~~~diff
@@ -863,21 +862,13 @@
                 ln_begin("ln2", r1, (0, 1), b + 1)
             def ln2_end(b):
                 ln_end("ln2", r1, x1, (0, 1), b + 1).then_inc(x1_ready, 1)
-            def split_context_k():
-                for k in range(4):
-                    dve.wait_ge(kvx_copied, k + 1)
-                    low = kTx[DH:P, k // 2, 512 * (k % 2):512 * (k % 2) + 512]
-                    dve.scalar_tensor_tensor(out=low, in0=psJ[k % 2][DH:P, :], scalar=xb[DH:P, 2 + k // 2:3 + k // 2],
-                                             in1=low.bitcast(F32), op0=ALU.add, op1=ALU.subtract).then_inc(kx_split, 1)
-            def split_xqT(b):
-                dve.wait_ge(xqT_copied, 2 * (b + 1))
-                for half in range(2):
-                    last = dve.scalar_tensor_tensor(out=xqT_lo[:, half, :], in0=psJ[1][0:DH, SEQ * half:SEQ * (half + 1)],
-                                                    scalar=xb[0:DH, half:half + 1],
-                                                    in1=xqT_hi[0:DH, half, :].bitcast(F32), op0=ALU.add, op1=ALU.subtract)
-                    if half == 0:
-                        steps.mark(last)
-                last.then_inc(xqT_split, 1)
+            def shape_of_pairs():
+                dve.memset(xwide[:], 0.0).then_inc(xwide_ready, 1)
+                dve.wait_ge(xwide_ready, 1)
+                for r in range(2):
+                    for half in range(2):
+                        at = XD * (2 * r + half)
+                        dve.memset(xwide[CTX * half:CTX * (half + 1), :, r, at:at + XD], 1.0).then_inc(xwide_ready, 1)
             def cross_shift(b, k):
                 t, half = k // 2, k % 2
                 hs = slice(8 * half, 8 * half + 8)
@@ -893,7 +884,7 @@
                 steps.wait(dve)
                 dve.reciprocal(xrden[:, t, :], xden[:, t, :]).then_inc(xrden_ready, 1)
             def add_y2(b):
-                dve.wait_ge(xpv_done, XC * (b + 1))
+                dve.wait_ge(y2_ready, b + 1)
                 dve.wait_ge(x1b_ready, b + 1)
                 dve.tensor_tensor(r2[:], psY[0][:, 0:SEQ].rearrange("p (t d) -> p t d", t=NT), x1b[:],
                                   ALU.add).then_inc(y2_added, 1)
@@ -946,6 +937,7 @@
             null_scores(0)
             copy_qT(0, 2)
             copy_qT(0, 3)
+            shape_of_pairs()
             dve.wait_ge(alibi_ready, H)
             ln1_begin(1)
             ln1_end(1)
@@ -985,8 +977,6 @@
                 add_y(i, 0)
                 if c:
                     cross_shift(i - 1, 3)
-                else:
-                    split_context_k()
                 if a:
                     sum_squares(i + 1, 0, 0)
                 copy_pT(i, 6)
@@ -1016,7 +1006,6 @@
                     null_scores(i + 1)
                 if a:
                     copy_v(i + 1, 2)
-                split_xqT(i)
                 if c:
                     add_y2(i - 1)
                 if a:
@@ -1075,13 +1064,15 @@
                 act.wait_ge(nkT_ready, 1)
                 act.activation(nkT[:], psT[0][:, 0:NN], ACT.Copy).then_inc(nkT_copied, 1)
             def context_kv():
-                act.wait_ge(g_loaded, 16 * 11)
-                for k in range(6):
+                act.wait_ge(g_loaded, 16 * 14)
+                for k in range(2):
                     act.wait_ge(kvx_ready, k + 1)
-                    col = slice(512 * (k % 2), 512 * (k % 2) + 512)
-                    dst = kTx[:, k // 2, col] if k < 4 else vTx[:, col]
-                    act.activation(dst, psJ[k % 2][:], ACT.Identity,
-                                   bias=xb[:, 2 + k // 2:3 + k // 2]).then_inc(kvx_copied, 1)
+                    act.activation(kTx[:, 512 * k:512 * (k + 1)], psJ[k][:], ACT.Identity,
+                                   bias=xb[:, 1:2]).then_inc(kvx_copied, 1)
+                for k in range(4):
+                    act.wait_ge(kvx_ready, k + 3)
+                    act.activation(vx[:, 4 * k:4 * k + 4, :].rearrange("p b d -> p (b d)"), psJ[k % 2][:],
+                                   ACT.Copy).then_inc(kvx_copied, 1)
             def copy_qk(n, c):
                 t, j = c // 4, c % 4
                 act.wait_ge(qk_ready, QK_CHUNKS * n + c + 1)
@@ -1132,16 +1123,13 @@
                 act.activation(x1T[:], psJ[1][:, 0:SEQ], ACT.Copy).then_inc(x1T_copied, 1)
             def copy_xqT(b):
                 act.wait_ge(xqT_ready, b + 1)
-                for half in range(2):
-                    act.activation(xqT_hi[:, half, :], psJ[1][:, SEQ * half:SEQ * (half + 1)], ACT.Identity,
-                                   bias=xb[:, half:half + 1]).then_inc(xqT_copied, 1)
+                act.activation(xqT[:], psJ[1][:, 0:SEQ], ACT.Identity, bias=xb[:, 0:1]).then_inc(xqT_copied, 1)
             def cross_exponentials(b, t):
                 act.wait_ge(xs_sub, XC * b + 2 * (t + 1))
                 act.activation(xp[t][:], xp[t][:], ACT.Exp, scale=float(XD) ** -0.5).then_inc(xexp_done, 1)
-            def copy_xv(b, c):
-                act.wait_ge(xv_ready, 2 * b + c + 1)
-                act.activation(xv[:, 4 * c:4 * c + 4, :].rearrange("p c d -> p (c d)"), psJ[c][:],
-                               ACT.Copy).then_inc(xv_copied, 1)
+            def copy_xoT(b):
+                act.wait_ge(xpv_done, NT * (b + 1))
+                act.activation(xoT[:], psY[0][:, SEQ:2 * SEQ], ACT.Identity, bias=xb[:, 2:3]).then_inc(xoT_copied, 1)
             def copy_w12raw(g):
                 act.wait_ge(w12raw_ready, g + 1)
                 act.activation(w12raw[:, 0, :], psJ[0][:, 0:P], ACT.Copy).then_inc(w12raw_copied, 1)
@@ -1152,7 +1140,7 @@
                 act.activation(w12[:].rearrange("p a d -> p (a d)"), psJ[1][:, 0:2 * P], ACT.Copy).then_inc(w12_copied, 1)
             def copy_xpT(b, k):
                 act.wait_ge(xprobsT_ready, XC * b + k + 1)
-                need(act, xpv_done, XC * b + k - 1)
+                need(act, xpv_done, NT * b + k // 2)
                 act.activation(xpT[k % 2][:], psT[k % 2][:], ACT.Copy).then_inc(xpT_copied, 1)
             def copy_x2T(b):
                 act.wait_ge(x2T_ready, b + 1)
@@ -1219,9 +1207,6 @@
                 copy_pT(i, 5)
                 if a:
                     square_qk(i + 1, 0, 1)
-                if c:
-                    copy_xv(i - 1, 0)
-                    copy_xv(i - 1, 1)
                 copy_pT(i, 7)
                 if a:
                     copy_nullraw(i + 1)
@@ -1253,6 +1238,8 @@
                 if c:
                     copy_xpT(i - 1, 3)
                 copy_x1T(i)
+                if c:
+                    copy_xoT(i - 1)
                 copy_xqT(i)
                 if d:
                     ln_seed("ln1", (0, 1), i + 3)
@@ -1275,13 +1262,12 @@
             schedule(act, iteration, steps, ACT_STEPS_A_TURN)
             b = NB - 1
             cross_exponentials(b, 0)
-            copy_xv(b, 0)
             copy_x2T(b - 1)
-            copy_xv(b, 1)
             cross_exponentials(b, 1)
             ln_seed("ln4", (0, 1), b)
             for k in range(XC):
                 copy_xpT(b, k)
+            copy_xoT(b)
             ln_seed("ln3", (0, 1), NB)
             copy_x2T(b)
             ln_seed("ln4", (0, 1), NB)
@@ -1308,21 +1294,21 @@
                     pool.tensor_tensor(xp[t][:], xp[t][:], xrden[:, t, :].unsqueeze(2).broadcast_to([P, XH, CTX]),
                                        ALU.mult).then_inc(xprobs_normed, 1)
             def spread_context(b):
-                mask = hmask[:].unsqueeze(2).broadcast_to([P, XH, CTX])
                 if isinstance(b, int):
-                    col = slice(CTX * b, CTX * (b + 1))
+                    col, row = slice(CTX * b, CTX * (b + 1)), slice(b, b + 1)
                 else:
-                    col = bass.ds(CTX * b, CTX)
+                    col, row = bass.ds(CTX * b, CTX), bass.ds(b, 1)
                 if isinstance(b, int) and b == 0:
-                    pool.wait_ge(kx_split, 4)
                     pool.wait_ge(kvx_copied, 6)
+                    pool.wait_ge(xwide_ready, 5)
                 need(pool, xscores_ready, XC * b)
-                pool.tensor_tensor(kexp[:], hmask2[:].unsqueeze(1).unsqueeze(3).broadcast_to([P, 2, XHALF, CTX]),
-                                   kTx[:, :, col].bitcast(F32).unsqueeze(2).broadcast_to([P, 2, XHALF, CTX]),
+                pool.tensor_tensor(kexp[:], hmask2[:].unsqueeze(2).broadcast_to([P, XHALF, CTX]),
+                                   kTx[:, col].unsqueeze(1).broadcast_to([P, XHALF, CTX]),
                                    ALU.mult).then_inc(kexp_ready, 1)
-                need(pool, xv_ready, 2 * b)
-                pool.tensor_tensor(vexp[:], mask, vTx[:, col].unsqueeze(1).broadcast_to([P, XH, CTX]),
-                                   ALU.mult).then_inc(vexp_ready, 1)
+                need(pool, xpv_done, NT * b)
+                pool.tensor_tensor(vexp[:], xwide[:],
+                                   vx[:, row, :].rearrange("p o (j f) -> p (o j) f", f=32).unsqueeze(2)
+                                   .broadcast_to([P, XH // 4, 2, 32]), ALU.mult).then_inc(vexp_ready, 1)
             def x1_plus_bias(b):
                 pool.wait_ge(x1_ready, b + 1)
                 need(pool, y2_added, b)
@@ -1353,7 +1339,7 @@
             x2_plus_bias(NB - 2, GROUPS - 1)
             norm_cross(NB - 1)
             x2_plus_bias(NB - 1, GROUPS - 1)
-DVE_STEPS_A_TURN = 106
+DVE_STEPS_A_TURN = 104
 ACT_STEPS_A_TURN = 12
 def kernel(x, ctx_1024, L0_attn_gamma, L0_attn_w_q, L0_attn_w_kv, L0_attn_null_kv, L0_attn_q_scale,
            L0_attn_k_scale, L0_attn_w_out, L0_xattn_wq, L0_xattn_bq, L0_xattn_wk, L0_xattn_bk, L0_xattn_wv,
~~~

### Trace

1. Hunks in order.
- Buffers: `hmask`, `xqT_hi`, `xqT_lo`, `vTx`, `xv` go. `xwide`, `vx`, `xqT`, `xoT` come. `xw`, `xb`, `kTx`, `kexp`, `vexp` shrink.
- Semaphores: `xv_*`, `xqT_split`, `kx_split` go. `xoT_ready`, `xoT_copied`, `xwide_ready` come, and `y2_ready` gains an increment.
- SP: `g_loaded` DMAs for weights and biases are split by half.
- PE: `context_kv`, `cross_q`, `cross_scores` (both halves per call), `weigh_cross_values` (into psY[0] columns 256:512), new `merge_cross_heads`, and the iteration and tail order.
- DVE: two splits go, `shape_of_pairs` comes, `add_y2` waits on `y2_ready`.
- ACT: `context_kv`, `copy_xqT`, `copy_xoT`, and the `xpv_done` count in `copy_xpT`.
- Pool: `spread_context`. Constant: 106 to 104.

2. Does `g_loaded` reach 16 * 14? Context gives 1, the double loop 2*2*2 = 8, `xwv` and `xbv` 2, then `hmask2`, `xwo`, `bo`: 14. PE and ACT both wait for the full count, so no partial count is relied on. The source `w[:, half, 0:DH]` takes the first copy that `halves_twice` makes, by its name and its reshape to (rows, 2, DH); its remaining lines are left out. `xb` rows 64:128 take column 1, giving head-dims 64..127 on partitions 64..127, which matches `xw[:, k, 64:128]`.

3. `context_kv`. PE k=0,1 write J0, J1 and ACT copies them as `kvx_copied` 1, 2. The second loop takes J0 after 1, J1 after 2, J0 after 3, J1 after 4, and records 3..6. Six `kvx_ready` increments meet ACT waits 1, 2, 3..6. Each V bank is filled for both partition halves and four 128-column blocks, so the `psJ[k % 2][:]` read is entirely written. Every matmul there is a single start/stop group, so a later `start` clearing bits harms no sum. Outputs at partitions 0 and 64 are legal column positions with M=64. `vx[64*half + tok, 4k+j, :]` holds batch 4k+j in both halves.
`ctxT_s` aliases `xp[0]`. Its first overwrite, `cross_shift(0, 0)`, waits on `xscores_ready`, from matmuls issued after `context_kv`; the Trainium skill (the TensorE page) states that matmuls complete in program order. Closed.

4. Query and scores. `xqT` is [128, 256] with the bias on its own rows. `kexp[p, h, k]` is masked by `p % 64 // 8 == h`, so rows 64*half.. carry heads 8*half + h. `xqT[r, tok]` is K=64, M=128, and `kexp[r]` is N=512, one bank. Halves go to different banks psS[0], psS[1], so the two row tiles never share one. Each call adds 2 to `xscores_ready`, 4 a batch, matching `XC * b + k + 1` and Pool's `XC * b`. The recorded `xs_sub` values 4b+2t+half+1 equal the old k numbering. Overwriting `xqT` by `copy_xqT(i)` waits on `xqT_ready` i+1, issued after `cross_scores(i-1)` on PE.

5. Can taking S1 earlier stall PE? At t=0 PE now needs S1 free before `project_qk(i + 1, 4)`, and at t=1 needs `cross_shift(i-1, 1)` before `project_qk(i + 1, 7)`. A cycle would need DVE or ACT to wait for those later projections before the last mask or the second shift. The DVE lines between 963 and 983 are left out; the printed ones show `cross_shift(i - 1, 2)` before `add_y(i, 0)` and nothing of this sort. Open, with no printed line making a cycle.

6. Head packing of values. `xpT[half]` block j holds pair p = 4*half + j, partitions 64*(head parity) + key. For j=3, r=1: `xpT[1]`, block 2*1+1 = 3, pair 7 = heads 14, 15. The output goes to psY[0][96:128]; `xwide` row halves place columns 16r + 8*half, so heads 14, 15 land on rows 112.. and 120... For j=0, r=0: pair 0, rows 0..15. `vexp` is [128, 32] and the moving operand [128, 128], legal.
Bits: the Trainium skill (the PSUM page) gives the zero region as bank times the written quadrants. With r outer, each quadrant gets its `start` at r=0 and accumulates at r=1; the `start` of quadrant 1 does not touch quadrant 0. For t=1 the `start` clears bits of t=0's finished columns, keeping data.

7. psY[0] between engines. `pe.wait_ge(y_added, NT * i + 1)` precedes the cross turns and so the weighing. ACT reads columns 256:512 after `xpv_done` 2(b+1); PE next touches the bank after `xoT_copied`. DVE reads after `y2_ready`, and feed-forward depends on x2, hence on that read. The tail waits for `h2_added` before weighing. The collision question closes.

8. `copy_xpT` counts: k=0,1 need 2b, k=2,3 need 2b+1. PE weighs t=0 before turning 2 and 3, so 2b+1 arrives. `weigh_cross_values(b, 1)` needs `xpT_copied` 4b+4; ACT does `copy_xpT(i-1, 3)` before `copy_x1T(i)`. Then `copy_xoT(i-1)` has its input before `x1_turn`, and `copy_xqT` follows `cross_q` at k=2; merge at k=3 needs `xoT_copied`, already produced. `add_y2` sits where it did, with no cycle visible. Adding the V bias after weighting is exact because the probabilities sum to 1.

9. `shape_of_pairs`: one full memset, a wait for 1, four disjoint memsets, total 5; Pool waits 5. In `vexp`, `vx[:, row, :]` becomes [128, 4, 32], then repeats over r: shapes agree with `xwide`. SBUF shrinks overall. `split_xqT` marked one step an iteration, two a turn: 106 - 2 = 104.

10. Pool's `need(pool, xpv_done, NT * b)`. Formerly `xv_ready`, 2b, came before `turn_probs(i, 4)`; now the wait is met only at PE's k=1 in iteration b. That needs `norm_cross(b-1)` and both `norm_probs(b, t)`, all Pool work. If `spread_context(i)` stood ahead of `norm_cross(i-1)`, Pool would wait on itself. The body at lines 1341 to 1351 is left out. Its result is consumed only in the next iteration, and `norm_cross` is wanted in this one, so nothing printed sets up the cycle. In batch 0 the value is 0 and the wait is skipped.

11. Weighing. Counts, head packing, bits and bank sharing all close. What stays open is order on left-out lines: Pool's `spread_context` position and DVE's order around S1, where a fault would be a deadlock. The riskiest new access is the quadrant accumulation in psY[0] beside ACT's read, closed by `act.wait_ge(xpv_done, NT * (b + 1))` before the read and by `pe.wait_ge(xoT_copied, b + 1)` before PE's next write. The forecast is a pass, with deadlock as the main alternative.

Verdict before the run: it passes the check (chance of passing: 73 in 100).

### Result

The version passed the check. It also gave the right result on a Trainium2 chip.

---+---

*Directions for this task:* Take every line above where "loop" appears and copy it.

*Written reply:*
2. Does `g_loaded` reach 16 * 14? Context gives 1, the double loop 2*2*2 = 8, `xwv` and `xbv` 2, then `hmask2`, `xwo`, `bo`: 14. PE and ACT both wait for the full count, so no partial count is relied on. The source `w[:, half, 0:DH]` takes the first copy that `halves_twice` makes, by its name and its reshape to (rows, 2, DH); its remaining lines are left out. `xb` rows 64:128 take column 1, giving head-dims 64..127 on partitions 64..127, which matches `xw[:, k, 64:128]`.
3. `context_kv`. PE k=0,1 write J0, J1 and ACT copies them as `kvx_copied` 1, 2. The second loop takes J0 after 1, J1 after 2, J0 after 3, J1 after 4, and records 3..6. Six `kvx_ready` increments meet ACT waits 1, 2, 3..6. Each V bank is filled for both partition halves and four 128-column blocks, so the `psJ[k % 2][:]` read is entirely written. Every matmul there is a single start/stop group, so a later `start` clearing bits harms no sum. Outputs at partitions 0 and 64 are legal column positions with M=64. `vx[64*half + tok, 4k+j, :]` holds batch 4k+j in both halves.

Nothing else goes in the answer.